Items listed in a dataset
━━━━━━━━━━━━━━━━━━━━

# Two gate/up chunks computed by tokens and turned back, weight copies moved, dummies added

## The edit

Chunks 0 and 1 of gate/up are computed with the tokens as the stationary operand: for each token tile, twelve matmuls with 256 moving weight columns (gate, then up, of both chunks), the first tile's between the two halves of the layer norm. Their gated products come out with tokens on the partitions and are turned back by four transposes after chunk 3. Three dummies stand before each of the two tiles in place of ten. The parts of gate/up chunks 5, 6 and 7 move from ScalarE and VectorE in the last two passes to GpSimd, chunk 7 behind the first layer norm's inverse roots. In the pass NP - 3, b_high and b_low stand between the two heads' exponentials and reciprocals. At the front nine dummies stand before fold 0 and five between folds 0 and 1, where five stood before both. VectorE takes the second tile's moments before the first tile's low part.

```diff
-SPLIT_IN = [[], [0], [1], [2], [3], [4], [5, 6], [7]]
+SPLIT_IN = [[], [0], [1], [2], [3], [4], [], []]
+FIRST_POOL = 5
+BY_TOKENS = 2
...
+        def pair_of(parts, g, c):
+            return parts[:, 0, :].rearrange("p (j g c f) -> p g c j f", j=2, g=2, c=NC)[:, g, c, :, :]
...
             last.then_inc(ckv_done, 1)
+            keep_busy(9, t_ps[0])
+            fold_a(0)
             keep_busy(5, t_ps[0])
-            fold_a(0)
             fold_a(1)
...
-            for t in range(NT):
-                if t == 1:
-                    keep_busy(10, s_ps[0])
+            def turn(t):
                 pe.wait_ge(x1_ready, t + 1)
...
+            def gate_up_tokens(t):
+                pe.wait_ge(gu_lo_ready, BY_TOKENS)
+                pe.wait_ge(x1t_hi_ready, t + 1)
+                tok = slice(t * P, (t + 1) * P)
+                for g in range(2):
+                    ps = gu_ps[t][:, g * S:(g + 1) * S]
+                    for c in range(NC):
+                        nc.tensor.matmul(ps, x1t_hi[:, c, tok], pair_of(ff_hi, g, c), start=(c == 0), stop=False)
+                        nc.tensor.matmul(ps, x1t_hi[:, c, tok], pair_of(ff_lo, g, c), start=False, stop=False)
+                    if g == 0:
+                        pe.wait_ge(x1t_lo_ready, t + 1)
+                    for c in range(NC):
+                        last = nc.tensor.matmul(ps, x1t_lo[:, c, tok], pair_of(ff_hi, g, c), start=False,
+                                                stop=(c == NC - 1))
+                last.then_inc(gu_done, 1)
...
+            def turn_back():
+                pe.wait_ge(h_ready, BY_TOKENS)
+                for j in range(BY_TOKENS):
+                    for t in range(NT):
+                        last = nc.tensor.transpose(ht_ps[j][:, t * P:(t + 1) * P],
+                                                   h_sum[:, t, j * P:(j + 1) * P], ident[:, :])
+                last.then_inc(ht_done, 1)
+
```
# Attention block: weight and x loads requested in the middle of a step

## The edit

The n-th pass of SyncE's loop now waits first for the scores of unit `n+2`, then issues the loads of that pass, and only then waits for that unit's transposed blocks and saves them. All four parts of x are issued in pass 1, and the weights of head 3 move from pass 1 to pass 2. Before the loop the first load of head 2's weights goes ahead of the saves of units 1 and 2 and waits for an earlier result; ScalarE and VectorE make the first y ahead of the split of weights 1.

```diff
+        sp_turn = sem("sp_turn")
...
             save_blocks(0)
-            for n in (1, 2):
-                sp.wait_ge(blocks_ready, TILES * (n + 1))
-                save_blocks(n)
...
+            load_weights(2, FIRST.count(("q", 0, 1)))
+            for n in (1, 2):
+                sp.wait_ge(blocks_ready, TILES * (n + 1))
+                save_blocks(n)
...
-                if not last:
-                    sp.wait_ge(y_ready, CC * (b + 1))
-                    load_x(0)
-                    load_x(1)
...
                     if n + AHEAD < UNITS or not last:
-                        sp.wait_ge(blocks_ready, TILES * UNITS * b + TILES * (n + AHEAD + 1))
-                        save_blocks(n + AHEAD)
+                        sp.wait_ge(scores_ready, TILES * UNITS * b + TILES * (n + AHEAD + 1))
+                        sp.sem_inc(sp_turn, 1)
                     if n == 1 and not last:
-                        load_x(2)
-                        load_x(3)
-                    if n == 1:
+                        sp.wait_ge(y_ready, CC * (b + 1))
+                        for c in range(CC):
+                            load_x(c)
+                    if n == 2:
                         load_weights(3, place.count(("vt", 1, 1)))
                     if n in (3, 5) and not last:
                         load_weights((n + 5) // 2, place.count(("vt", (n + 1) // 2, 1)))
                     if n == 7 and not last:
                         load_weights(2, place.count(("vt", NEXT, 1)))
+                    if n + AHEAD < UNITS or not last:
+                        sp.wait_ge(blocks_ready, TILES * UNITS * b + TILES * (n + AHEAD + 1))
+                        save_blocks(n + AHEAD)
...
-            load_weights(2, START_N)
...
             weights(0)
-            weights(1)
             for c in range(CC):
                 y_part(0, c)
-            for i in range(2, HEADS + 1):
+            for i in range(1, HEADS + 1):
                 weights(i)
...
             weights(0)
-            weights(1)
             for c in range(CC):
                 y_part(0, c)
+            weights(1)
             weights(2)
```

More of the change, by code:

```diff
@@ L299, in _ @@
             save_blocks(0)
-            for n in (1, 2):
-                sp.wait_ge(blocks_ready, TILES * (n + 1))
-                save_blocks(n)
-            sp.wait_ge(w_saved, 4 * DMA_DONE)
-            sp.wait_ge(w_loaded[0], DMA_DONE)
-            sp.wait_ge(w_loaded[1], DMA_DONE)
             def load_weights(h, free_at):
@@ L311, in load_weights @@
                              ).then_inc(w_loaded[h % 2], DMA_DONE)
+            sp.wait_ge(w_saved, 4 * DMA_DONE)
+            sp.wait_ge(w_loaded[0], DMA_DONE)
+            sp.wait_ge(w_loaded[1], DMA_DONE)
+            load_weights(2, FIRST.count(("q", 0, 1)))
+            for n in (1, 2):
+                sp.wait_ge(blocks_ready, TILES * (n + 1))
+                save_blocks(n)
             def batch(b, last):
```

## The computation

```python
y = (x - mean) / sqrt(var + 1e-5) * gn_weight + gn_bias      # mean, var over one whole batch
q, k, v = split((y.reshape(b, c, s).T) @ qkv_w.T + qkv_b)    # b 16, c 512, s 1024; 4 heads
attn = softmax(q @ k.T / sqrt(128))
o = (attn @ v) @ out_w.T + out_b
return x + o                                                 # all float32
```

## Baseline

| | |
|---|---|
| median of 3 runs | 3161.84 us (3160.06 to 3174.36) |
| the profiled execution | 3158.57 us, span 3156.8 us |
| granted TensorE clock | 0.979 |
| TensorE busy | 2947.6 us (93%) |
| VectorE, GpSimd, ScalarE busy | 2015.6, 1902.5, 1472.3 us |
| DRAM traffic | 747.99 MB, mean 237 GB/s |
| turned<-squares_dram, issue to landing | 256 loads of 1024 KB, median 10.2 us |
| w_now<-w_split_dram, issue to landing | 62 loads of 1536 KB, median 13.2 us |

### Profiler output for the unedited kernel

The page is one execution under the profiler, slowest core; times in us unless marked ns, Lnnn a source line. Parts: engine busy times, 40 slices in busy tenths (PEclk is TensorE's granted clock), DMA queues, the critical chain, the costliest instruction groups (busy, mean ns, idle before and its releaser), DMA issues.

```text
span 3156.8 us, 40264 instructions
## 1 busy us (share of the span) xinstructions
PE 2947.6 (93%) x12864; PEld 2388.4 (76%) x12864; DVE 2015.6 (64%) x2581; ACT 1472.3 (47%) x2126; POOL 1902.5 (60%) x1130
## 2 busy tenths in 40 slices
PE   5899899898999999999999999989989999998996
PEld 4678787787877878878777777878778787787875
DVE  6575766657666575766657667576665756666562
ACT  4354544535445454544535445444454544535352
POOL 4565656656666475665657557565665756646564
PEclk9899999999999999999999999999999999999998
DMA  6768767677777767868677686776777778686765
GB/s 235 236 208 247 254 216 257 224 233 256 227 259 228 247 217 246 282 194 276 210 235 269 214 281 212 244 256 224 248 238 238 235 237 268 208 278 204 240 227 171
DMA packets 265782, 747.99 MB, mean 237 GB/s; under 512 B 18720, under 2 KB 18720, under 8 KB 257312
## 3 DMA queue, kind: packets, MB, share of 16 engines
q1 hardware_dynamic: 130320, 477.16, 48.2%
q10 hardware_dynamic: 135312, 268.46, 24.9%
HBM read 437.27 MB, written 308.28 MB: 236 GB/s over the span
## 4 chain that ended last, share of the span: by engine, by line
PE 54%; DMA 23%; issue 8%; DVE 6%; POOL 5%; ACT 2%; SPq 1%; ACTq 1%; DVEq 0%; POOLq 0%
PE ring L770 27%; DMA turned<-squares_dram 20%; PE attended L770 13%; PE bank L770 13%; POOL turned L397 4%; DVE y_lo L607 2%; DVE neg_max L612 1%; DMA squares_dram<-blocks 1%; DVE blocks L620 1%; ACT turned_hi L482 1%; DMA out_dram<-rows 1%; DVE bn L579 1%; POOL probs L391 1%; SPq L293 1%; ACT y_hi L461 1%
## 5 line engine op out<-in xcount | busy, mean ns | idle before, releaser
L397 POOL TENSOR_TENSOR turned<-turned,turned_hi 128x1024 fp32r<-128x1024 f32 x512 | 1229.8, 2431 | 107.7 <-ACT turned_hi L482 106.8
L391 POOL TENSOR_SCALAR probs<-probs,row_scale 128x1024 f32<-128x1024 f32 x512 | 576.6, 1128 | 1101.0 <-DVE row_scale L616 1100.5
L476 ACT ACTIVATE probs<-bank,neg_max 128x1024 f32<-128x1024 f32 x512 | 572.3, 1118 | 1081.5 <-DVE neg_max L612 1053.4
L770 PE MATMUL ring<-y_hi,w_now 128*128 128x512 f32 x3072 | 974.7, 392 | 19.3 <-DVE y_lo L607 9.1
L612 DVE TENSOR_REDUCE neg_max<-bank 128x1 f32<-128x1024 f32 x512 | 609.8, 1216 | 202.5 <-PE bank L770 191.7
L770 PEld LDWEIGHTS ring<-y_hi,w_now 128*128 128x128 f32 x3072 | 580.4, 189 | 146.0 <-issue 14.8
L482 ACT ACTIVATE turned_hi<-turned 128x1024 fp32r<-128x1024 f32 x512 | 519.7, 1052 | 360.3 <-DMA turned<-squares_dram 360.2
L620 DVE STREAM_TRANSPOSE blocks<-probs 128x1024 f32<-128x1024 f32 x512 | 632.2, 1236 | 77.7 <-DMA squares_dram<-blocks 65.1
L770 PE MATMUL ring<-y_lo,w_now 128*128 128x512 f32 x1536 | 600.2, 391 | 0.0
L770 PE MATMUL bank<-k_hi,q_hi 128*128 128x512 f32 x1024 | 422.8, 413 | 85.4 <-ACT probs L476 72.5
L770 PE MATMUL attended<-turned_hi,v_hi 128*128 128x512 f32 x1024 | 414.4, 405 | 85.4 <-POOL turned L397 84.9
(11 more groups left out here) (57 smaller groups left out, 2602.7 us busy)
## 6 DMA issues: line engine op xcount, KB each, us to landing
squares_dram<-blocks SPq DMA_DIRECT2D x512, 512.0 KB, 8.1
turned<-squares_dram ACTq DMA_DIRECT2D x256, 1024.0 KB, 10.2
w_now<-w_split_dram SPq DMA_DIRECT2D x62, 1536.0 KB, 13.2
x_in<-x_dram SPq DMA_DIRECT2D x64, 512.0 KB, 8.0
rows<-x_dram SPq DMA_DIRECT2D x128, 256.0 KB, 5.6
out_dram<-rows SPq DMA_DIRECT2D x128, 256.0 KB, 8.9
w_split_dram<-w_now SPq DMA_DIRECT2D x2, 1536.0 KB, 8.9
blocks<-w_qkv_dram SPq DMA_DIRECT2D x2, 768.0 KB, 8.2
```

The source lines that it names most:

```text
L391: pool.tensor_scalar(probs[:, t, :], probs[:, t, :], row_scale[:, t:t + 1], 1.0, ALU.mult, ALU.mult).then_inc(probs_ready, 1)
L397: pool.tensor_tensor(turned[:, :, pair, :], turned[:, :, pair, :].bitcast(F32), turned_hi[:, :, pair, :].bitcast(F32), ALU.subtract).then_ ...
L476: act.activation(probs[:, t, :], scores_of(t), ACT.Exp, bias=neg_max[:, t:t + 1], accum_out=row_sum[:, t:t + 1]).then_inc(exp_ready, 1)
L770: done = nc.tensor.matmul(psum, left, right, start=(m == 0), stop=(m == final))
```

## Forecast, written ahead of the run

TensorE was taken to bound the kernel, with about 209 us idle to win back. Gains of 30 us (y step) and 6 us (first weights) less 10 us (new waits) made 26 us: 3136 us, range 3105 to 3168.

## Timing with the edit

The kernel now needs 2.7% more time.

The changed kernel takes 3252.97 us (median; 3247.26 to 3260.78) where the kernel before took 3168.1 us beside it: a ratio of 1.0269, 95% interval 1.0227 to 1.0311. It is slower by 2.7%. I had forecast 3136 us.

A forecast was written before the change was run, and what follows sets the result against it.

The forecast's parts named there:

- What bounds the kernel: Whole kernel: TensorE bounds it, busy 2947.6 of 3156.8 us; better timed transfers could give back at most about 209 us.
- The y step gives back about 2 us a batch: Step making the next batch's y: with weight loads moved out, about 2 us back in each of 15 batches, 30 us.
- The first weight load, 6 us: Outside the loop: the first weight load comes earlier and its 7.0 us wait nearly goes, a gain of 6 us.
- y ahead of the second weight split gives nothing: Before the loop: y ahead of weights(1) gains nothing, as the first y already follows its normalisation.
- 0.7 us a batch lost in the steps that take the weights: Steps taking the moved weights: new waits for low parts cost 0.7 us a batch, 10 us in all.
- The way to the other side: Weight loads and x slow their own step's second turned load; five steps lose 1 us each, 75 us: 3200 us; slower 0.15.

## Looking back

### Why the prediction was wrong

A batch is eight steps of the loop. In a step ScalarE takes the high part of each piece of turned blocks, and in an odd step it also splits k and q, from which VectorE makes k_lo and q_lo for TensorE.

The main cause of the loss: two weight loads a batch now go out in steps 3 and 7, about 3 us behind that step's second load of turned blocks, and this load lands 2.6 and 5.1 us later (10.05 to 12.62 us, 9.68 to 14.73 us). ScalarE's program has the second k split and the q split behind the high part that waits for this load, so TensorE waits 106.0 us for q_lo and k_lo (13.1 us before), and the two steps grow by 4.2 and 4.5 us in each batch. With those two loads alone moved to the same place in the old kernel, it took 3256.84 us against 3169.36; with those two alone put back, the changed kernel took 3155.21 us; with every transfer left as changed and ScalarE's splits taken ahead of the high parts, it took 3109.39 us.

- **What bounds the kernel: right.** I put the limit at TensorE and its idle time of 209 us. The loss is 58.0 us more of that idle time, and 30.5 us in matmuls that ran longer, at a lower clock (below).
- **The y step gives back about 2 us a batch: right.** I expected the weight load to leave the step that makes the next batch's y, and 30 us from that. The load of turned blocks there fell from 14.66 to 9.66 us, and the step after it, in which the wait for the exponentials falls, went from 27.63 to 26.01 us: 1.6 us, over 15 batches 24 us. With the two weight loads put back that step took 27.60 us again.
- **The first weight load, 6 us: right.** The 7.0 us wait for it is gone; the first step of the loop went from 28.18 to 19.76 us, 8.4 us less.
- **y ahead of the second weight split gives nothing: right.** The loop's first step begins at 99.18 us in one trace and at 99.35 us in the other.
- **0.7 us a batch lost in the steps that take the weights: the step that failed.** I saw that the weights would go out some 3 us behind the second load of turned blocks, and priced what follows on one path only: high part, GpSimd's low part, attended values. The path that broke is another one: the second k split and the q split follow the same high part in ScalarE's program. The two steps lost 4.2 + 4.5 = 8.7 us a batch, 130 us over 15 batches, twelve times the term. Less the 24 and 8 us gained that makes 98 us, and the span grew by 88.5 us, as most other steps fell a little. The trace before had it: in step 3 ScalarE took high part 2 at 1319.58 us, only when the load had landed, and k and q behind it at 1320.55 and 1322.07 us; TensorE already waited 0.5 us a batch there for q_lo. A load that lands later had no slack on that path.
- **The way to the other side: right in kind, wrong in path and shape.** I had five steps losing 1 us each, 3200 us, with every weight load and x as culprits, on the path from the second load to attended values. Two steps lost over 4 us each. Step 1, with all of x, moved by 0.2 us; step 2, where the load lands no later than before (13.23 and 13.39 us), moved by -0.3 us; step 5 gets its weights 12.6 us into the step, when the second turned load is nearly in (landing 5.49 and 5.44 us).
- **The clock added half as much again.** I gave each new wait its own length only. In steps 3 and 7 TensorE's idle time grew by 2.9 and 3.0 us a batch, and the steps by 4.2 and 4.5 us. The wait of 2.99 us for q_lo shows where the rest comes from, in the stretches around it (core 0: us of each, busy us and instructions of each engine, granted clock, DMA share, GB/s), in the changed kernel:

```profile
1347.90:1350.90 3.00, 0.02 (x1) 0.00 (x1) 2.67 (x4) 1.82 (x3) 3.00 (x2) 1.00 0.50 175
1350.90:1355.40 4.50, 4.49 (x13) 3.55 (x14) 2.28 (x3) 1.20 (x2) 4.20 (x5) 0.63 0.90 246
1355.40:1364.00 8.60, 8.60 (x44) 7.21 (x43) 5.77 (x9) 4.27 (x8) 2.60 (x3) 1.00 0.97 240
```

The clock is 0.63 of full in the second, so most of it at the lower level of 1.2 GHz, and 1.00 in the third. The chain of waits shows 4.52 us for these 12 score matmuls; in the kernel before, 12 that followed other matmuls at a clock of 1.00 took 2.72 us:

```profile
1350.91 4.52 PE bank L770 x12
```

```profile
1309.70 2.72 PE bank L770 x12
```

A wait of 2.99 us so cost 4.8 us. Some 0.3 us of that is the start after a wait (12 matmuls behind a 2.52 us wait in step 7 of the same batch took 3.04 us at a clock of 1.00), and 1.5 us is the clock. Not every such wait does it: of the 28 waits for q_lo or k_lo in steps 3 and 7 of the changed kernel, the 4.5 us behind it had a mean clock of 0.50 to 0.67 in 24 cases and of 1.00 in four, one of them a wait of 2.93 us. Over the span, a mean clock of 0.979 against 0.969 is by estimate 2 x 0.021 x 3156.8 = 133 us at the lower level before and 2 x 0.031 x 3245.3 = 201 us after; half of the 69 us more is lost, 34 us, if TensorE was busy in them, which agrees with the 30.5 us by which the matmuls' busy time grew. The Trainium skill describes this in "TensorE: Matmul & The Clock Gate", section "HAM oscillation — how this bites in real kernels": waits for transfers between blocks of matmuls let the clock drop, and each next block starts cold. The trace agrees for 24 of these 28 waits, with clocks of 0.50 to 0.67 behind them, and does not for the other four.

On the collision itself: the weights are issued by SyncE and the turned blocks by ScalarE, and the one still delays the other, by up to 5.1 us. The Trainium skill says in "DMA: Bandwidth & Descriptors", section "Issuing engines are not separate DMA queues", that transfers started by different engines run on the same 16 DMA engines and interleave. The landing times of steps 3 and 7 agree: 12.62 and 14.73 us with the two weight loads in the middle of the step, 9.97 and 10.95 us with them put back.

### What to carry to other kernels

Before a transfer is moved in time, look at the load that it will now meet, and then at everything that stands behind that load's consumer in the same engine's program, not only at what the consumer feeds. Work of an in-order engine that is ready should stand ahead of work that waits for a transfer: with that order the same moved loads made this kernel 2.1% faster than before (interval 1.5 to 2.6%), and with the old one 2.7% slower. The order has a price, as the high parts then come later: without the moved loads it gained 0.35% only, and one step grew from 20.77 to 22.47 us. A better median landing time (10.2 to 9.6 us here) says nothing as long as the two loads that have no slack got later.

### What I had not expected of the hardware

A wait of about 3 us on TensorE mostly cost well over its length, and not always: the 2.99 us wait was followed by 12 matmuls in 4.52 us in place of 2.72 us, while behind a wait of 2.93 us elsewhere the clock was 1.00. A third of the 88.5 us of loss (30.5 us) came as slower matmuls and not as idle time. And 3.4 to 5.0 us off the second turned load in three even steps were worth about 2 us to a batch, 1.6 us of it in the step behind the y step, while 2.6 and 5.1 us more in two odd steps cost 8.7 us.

━━━━━━━━━━━━━━━━━━━━

What you will do ::
Find every line in the records that has the word "PEld". Copy those lines.

Task response ::
PE 2947.6 (93%) x12864; PEld 2388.4 (76%) x12864; DVE 2015.6 (64%) x2581; ACT 1472.3 (47%) x2126; POOL 1902.5 (60%) x1130
PEld 4678787787877878878777777878778787787875
L770 PEld LDWEIGHTS ring<-y_hi,w_now 128*128 128x128 f32 x3072 | 580.4, 189 | 146.0 <-issue 14.8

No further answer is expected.